POP GO THE WIZARDS
A Capetonian knob-twiddler and a former car guard from Rwanda are off to bamboozle Barcelona, writes Simon Shear
JOHN Wizards’ new album becomes irresistible by the second track — Lusaka by Night —a jubilant, looping Afropop riff leading to claps, clicks, shudders, whirring synths and vocals with a subtle, joyous edge.
Lusaka by Night, Muizenberg , iYongwe. If these were songs by, say, Vampire Weekend, we might see the titles as exotic emblems, as gesturing whimsically towards an idea of Africa.
But speaking to John Withers, the brains behind South Africa’s most interesting new band, it quickly becomes clear that the music tracks the concrete and personal.
Lusaka by Night is a nightclub Withers saw while travelling in Tanzania. “I was struck by the name,” he says, and wrote a song inspired by the journey, looking back at a moment that “reminded me of a time in my life”.
Lusaka by Night’s original lyrics, sung by Withers, told the story of that journey. They’ve been substituted on the album by vocalist Emmanuel Nzaramba’s verse.
The meeting of Nzaramba and Withers is already a mini legend. Nzaramba, who is from Rwanda, was working as a car guard outside a Cape Town coffee shop. Withers had a guitar on his back and Nzaramba struck up a conversation about music.
Nzaramba had come to South Africa hoping to play music — but reality inter- vened and, like so many pushed to our country by a mixture of hope and despair, he found himself doing menial work.

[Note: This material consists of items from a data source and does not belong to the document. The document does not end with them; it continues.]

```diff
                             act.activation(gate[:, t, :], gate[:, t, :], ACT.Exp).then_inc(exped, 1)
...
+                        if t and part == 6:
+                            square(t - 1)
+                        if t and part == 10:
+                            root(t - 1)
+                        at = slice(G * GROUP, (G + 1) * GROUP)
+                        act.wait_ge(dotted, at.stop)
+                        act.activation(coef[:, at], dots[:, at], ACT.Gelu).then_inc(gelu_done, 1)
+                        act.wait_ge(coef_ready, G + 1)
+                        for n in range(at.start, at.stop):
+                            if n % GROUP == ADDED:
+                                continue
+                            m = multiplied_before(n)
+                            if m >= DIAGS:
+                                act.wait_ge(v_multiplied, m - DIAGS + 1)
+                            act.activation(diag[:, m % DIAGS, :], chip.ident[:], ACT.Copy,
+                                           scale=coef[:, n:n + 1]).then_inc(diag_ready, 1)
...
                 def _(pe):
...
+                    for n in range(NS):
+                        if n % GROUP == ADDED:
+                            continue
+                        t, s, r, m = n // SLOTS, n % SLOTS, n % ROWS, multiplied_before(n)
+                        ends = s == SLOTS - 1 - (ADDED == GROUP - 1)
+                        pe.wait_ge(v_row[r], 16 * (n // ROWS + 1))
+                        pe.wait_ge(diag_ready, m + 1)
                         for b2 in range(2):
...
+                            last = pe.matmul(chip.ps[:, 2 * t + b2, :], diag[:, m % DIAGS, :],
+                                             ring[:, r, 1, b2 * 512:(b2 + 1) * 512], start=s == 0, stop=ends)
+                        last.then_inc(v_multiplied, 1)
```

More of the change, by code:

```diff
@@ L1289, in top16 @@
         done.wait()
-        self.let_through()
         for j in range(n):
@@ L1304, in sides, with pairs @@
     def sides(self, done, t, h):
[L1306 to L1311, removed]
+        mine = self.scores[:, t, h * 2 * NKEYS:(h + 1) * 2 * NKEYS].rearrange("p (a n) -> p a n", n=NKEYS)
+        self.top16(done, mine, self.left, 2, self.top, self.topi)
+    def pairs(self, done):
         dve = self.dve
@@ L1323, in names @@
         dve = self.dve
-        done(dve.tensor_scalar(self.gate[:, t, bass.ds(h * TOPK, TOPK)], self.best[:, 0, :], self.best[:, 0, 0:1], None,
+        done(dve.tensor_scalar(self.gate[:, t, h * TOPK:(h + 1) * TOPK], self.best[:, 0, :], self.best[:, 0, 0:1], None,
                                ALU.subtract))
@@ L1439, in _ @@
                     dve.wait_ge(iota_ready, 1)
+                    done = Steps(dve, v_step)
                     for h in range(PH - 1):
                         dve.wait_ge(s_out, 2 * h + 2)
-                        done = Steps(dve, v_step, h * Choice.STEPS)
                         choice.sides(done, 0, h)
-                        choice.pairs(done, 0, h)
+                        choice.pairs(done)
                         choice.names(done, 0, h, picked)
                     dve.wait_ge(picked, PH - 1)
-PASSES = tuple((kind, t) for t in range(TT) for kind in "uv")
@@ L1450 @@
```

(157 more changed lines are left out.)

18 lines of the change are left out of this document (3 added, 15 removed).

It was a lucky meeting for them both. Nzaramba’s vocals lend the band not just polish but a warmth and charisma for which there isn’t yet a Pro Tools preset.
It’s a nice counterpoint to Withers’ introspective drawl, which features on most of the album.

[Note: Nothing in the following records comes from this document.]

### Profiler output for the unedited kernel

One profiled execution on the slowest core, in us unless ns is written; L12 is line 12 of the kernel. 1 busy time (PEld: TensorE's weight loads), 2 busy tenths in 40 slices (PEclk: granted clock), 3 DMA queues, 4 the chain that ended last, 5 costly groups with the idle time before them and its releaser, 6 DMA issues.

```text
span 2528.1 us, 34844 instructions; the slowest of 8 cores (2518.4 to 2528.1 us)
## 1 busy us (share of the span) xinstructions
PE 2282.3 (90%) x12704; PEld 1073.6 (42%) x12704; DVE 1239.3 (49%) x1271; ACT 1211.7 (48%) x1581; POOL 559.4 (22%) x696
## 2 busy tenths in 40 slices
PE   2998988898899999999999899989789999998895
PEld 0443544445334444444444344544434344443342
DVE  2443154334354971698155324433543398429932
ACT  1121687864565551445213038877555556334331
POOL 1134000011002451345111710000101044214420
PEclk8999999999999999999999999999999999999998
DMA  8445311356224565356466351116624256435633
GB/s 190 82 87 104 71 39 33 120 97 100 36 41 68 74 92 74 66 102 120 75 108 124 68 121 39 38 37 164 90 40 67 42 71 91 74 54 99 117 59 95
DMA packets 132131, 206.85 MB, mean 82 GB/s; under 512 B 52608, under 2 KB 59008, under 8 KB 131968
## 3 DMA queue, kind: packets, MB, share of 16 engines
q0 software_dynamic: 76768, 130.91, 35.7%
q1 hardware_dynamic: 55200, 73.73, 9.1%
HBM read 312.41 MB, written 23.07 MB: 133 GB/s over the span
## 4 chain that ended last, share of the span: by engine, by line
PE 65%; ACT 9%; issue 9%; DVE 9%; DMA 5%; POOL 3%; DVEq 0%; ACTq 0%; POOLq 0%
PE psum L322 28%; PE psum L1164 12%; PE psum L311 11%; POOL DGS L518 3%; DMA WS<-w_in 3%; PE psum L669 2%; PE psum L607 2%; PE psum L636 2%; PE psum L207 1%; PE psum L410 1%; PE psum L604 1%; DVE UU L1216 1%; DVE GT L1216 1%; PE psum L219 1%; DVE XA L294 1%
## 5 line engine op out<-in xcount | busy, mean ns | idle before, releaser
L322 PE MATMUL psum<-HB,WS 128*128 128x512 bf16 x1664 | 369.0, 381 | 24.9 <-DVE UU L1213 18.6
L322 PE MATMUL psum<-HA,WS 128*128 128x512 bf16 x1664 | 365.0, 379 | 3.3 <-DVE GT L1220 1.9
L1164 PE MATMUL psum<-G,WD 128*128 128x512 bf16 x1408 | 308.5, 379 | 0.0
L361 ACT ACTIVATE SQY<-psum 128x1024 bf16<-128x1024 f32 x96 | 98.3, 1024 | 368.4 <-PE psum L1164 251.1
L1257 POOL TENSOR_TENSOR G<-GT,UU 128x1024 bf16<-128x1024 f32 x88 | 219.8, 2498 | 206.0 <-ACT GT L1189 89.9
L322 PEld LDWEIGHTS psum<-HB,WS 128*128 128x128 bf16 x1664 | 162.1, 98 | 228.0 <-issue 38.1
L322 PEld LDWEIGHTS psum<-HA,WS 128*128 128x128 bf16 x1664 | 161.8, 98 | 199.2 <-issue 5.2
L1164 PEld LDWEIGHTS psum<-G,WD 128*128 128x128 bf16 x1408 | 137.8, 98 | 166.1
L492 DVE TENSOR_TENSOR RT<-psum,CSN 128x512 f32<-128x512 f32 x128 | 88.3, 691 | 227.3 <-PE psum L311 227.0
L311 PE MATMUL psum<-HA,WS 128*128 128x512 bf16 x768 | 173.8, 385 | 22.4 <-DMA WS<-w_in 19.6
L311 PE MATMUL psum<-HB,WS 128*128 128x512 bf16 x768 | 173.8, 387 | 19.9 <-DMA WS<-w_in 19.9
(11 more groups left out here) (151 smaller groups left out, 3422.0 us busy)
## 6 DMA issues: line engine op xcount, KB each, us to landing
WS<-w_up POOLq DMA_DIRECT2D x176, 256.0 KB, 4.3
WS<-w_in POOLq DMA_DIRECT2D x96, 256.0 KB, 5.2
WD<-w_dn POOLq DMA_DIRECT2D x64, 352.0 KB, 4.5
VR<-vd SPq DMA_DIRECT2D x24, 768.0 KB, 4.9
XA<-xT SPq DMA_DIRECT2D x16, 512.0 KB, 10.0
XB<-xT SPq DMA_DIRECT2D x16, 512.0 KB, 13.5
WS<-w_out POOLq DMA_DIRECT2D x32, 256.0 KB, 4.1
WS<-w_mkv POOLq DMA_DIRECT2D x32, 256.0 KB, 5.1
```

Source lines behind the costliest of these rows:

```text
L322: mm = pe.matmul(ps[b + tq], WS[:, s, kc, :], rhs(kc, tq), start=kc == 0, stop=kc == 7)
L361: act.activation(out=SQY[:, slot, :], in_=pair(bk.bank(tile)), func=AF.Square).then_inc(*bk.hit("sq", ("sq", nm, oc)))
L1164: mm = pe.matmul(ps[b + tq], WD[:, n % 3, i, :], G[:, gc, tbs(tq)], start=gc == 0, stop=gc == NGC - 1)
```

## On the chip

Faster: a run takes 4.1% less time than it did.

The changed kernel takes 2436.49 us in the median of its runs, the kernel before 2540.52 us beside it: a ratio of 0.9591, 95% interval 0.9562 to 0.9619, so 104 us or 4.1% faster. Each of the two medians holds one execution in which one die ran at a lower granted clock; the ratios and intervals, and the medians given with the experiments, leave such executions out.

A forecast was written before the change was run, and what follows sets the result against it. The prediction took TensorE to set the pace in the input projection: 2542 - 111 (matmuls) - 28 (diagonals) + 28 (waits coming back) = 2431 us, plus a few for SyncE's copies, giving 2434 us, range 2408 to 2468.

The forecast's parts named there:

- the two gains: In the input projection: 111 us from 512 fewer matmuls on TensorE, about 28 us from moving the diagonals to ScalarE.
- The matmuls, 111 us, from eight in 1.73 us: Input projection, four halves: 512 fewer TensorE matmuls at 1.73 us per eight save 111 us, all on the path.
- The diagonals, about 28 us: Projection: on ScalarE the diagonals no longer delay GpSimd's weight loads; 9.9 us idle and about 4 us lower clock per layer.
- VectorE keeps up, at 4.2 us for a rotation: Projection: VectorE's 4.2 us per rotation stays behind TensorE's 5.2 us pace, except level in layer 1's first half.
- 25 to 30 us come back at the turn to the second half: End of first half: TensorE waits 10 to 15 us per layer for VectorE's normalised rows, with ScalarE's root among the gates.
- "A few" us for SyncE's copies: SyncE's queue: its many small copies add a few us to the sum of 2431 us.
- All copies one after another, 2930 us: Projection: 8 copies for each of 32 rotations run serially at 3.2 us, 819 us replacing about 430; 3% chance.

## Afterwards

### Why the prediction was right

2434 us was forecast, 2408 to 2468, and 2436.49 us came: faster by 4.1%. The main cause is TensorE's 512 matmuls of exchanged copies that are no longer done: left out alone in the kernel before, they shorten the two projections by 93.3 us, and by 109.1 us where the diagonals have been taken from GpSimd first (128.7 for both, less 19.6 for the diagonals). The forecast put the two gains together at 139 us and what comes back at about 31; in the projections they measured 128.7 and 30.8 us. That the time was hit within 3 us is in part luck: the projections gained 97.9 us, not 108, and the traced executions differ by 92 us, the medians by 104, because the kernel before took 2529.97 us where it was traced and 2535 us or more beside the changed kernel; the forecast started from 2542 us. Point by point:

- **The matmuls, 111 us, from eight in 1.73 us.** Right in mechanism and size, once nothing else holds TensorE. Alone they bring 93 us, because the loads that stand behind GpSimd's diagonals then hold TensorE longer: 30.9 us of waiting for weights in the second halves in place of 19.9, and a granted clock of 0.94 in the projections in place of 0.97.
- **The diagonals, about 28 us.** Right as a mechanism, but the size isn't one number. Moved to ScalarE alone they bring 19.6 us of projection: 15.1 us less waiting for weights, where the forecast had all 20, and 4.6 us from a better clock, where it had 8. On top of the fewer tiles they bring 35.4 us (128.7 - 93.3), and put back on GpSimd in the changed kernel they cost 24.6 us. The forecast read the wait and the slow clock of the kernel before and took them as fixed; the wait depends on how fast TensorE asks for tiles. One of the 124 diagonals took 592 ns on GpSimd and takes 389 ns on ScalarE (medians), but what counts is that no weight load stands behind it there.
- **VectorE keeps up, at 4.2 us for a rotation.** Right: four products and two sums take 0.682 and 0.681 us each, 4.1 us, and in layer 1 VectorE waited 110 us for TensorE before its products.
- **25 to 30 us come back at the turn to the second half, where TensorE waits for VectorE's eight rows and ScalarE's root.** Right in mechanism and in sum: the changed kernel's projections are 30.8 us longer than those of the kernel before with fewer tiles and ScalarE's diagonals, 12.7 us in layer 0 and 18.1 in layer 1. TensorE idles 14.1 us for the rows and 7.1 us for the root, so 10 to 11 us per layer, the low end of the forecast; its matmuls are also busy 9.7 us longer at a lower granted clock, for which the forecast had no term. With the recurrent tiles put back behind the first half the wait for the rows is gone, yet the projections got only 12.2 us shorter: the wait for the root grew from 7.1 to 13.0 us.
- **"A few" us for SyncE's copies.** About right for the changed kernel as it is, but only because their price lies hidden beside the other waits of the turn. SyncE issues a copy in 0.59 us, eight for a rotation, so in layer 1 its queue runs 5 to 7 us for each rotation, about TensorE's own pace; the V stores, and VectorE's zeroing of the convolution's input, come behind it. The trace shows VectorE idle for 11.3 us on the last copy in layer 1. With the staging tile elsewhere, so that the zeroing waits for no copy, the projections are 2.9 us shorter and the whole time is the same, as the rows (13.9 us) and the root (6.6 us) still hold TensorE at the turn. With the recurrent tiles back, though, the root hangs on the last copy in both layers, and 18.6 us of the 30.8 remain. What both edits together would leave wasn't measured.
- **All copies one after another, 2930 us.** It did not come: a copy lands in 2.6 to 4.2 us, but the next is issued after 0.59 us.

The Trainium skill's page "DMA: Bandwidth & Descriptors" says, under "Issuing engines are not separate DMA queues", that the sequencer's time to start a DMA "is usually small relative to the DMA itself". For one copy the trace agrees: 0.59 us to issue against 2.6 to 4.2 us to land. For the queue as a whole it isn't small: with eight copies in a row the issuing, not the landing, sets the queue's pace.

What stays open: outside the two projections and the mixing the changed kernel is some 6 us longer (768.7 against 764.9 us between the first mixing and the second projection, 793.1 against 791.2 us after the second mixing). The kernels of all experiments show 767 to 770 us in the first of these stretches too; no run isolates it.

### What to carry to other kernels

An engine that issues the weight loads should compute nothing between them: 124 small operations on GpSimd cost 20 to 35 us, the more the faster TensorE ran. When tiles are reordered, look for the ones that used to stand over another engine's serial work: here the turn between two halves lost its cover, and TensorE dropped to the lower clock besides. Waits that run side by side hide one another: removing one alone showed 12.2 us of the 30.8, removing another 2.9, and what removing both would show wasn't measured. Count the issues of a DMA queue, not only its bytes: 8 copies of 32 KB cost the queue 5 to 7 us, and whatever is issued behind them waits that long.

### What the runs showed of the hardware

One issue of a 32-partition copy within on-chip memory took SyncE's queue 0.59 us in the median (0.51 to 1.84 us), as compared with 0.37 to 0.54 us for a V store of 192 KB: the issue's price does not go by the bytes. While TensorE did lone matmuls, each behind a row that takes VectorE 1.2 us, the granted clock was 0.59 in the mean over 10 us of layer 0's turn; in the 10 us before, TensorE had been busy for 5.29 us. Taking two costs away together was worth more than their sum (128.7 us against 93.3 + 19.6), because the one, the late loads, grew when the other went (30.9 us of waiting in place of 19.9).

When the band started touring, Nzaramba had to forfeit his refugee status to secure his passport. He has been back to Rwanda lately, moving between family members while trying to secure the documents he needs to apply for a Schengen visa, and visited SA last week to play the Design Indaba.
That visa will be useful in May, when the band play Primavera Sound in Barcelona, one of the world’s premier music festivals.
So who does Withers look forward to meeting in Barcelona? With impressive nonchalance, he tells me he hasn’t really looked at the lineup. Perhaps only in Cape Town could a freshly successful muso be so casual about sharing a bill with Nicolas Jaar, Kendrick Lamar and Arcade Fire.
Withers says he enjoys live performances, and that his bandmates contribute their own energy to the show. But in the studio, it’s him, alone, writing and producing. “It’s an insular, solitary process.”
So when the Primavera website says that John Wizards is part of an emerging African electronic music scene, is that just PR hype?
“It’s probably mainly PR hype,” Withers concedes. He insists that Cape Town has a “very good, very exciting” music scene. But he feels his music is motivated by personal influences and recollections. “African music forms the majority of what I listen to.”
In the video for Muizenberg , disembodied bathers in freefloating geometric patterns produce a kind of Afro-designism that feels like a hip antidote to Afro-kitsch, followed by some free floating beachtime whimsy. The video is by Sebastian Borckenhagen, a friend of the band who also designed the John Wizards album cover.
Withers says that he is often presented with pitches for videos and promotional material, and “invariably ideas are naive, or fetishised as being ‘African’.” With Borckenhagen, “it’s nice to have a friend who I trust to do whatever he wants”.
Withers expresses surprise that many interviewers have fixated on his day job: writing music for television adverts. Fair enough, but I still want to know which ads to listen out for — and maybe catch a hint of John Wizards.
“Oh, jeez,” Withers says. He will only volunteer an Oros commercial. I don’t press him; if the band’s success endures, it can be the job of a musical archaeologist with time on his hands to excavate the rest.
It’s an eclectic blend of styles and tropes, ricocheting across space — around Africa and beyond — and through the decades. It’s not pastiche but a brilliant collage: this shimmering variousness is a hallmark of the Wizards sound.
This could be a limitation; even personal stories can start to sound second-hand when told in a language not fully your own.
But the John Wizards album takes that risk and wins: it is utterly distinctive. I can’t wait to see where Withers goes next.